ChenghaoMou / text-dedup

All-in-one text de-duplication
Apache License 2.0
603 stars 69 forks source link

the ngram setting of minhash #17

Closed liujuncn closed 1 year ago

liujuncn commented 1 year ago

I built a very small data set to test minhash deduplication, the data is as follows:

{'text': 'Farm to Market Road 1506 (FM 1506) is located in Lamar County.'} {'text': 'Farm to Market Road 1507 (FM 1507) is located in Lamar County.'} {'text': 'Farm to Market Road 1508 (FM 1508) is located in Lamar County.'} {'text': 'Farm to Market Road 1514 (FM 1514) is located in San Jacinto County.'} {'text': 'Farm to Market Road 1511 (FM 1511) is located in Leon County.'} {'text': 'Farm to Market Road 1512 (FM 1512) is located in Leon County.'} {'text': 'Farm to Market Road 1513 (FM 1513) is located in Rusk County.'} {'text': 'Farm to Market Road 1503 (FM 1503) is located in Lamar County.'} {'text': 'Farm to Market Road 1504 (FM 1504) is located in Van Zandt County.'} {'text': 'Farm to Market Road 1505 (FM 1505) was located in El Paso County.'}

When using the default settings, the result is the same as the input. It started reducing duplicates until I set ngram to 2.

{'text': 'Farm to Market Road 1506 (FM 1506) is located in Lamar County.'} {'text': 'Farm to Market Road 1508 (FM 1508) is located in Lamar County.'} {'text': 'Farm to Market Road 1514 (FM 1514) is located in San Jacinto County.'} {'text': 'Farm to Market Road 1511 (FM 1511) is located in Leon County.'} {'text': 'Farm to Market Road 1513 (FM 1513) is located in Rusk County.'} {'text': 'Farm to Market Road 1504 (FM 1504) is located in Van Zandt County.'} {'text': 'Farm to Market Road 1505 (FM 1505) was located in El Paso County.'}

ngram is set to 2, is it reasonable for most cases? Are there other details I haven't noticed?

liujuncn commented 1 year ago

I successfully did text deduplication based on your code, like this:

output_ds = dedup(input_ds, params)

Now I have another question I want to ask for advice. Now deduplication is for comparison between each sample in the dataset. How to deduplicate the text in the sample? For example, in the news report, it always starts with a certain news organization. In this case, we want to delete it. Otherwise, when training the language model, it will become a prompt word.
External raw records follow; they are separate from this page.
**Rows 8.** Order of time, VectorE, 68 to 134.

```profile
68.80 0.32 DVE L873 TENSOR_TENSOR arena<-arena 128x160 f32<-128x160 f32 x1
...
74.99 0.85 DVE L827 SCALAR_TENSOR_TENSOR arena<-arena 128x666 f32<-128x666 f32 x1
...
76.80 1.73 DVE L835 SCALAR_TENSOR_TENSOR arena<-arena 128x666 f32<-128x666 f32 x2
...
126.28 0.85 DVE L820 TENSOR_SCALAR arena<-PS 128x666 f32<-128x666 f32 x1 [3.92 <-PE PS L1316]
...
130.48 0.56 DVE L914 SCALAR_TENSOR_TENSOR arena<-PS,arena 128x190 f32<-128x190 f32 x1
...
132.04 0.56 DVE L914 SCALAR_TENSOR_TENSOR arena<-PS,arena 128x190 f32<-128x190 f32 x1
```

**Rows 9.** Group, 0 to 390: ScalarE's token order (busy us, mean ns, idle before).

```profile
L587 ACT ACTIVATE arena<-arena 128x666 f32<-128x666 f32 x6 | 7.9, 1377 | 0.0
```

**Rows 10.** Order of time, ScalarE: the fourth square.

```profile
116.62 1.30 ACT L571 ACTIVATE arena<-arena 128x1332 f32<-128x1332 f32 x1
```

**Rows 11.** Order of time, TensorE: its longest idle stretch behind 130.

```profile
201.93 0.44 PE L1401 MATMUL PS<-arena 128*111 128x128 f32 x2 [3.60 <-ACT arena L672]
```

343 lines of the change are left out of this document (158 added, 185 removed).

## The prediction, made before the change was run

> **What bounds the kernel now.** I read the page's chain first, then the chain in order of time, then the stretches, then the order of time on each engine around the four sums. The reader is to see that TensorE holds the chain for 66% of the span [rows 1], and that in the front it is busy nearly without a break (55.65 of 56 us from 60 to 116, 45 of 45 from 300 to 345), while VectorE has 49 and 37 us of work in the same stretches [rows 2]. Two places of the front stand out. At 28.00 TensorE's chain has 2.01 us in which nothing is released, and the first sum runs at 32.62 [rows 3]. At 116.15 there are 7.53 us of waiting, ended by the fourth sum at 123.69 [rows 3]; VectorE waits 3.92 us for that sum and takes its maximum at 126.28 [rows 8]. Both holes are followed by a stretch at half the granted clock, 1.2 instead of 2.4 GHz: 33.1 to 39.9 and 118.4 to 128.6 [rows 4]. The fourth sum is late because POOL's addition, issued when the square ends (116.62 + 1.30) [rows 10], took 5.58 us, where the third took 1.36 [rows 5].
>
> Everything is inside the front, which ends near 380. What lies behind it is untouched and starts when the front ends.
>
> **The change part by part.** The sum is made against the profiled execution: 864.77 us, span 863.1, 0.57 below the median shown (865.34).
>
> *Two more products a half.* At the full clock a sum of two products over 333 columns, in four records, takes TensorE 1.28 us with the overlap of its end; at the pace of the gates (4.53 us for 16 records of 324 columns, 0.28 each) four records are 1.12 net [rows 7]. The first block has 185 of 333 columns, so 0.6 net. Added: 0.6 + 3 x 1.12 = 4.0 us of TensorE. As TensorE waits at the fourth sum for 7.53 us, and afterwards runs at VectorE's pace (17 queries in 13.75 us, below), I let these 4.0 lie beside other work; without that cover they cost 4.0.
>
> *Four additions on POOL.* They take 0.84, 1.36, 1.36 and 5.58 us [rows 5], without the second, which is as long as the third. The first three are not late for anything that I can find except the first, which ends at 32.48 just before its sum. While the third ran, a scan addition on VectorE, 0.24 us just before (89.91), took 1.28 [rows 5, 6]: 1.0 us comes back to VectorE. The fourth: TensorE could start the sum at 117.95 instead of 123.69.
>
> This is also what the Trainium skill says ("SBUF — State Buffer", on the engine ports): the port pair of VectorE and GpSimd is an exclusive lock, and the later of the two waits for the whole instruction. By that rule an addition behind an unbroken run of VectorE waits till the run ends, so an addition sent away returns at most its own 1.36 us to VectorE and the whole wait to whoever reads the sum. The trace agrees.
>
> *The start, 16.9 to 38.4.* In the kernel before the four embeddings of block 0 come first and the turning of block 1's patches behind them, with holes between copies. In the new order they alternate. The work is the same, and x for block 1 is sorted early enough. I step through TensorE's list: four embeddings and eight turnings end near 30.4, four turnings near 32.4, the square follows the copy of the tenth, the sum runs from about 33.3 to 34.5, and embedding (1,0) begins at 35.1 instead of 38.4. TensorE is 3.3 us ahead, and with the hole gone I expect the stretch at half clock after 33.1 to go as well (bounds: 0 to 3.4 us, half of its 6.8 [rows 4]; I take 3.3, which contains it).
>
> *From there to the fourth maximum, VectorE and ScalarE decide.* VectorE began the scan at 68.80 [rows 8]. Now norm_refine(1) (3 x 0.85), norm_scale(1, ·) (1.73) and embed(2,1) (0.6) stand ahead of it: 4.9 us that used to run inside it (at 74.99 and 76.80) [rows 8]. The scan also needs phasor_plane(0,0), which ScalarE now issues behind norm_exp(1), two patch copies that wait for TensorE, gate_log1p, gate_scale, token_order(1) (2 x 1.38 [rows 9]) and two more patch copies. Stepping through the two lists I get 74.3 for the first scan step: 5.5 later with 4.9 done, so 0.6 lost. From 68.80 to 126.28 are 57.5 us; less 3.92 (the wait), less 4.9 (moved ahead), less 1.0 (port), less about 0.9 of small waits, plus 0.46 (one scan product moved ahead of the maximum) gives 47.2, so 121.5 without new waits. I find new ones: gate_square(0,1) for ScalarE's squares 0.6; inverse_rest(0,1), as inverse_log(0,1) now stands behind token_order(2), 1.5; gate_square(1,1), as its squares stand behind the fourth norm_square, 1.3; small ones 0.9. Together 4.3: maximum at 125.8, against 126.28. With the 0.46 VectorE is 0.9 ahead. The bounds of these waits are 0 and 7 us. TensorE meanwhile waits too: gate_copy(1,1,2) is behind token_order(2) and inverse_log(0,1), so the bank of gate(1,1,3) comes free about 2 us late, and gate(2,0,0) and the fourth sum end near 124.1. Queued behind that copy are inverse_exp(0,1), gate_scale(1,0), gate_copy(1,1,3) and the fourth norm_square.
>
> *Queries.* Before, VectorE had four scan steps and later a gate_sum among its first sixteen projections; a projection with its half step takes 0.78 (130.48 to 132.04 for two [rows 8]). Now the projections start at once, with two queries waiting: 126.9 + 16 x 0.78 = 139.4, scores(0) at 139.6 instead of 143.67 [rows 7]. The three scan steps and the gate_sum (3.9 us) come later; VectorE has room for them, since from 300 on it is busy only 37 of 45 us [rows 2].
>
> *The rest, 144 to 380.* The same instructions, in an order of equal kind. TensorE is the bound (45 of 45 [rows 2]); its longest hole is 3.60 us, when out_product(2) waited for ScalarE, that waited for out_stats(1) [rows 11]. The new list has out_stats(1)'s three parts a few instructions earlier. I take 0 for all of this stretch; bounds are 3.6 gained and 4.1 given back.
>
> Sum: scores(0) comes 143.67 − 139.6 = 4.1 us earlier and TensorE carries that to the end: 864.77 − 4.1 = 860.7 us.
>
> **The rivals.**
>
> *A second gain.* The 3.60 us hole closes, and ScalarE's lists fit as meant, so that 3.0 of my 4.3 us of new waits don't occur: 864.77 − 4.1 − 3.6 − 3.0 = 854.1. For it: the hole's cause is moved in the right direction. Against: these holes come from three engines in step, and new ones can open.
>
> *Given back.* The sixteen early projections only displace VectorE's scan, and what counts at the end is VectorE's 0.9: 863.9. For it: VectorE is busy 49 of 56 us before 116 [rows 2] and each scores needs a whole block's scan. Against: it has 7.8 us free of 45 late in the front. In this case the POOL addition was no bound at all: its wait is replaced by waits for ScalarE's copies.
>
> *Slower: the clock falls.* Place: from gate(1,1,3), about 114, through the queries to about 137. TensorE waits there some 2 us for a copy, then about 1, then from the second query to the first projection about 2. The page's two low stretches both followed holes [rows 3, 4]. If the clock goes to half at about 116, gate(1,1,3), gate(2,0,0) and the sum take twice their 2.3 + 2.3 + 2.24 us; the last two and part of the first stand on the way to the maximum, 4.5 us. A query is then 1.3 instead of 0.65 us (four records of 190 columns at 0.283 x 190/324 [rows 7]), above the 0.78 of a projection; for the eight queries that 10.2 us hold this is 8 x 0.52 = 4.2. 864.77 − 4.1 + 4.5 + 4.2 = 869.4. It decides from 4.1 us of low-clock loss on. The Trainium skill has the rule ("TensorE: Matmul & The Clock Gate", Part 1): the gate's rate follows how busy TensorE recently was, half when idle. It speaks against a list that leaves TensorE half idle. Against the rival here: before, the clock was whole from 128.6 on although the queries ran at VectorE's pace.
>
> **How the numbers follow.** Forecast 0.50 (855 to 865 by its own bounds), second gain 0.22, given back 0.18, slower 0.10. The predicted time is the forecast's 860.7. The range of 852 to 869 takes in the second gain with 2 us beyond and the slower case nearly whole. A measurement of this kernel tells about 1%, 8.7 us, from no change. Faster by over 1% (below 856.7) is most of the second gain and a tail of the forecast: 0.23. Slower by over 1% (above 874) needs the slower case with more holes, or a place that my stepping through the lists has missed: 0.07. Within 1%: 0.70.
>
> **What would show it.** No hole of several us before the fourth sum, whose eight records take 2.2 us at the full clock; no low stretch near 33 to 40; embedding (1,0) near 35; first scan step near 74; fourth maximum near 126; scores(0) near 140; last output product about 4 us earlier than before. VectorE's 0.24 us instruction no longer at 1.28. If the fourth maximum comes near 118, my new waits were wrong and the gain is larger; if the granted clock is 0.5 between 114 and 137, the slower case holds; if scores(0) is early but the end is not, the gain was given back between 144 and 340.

ChenghaoMou commented 1 year ago

ngram is set to 2, is it reasonable for most cases? Are there other details I haven't noticed? There are no universally applicable values for those parameters, unfortunately. I recommend experimenting with an actual subset of your data with a reasonable size (>10000) to find proper settings. Short text, in general, will be benefit from a small ngram size.

Please feel free to change the code. It is meant to be modified for different datasets or use-cases.
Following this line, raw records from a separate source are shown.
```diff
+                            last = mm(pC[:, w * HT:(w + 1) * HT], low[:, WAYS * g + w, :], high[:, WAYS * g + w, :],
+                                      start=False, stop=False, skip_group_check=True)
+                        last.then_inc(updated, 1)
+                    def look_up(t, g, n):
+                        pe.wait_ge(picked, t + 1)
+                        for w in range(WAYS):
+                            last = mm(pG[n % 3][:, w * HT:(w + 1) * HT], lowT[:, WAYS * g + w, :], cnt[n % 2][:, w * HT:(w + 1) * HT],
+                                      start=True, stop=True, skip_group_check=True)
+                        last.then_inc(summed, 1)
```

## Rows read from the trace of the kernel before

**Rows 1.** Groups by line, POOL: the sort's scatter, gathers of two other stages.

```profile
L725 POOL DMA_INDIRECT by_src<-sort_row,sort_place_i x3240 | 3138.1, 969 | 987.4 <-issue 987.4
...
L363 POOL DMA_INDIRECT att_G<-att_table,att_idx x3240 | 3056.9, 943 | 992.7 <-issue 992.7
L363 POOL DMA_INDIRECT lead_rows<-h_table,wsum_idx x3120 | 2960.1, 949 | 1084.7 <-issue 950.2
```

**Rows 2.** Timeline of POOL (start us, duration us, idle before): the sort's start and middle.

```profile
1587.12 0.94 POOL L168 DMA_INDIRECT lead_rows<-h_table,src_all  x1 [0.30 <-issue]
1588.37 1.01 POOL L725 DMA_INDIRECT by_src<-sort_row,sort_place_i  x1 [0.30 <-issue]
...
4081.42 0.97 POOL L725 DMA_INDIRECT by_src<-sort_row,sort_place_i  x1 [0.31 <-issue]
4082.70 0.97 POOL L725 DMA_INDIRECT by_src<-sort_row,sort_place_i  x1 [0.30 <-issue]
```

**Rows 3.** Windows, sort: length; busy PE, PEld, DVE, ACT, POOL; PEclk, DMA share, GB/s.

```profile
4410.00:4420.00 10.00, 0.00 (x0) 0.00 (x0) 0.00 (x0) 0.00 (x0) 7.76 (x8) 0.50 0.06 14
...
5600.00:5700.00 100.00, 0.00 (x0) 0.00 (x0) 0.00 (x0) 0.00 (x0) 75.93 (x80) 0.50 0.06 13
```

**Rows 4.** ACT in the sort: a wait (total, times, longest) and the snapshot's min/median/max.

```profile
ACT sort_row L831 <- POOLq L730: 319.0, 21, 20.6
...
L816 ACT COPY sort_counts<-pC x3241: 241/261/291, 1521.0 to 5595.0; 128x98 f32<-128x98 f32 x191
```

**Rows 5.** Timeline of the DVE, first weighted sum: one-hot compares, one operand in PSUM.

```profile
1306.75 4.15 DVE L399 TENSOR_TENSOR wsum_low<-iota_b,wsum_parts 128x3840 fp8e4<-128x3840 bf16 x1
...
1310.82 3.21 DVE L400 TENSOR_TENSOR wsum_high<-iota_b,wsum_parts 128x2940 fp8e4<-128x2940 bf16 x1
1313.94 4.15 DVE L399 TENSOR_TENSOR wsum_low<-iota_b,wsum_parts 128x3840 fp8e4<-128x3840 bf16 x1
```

How to deduplicate the text in the sample? For example, in the news report, it always starts with a certain news organization. In this case, we want to delete it. Otherwise, when training the language model, it will become a prompt word.

You can look into the suffix array substring deduplication, which removes duplicated sub-strings within the whole text dataset. It is useful when you have a lot of template-based documents.

You can also flatten the document into paragraphs and do paragraph-level deduplication.

liujuncn commented 1 year ago

@ChenghaoMou Can't find scripts/make_suffix_array.py in the repo.

__run_command( f"python scripts/make_suffix_array.py {temp_text}", args.google_repo_path, )

liujuncn commented 1 year ago

Add it from other repo, but get error:

image

ChenghaoMou commented 1 year ago

To run the google repo, you need to configure the rust dependencies first. Please follow their instructions first.

ChenghaoMou commented 1 year ago

Closing it for now, feel free to open an issue if you have any other questions.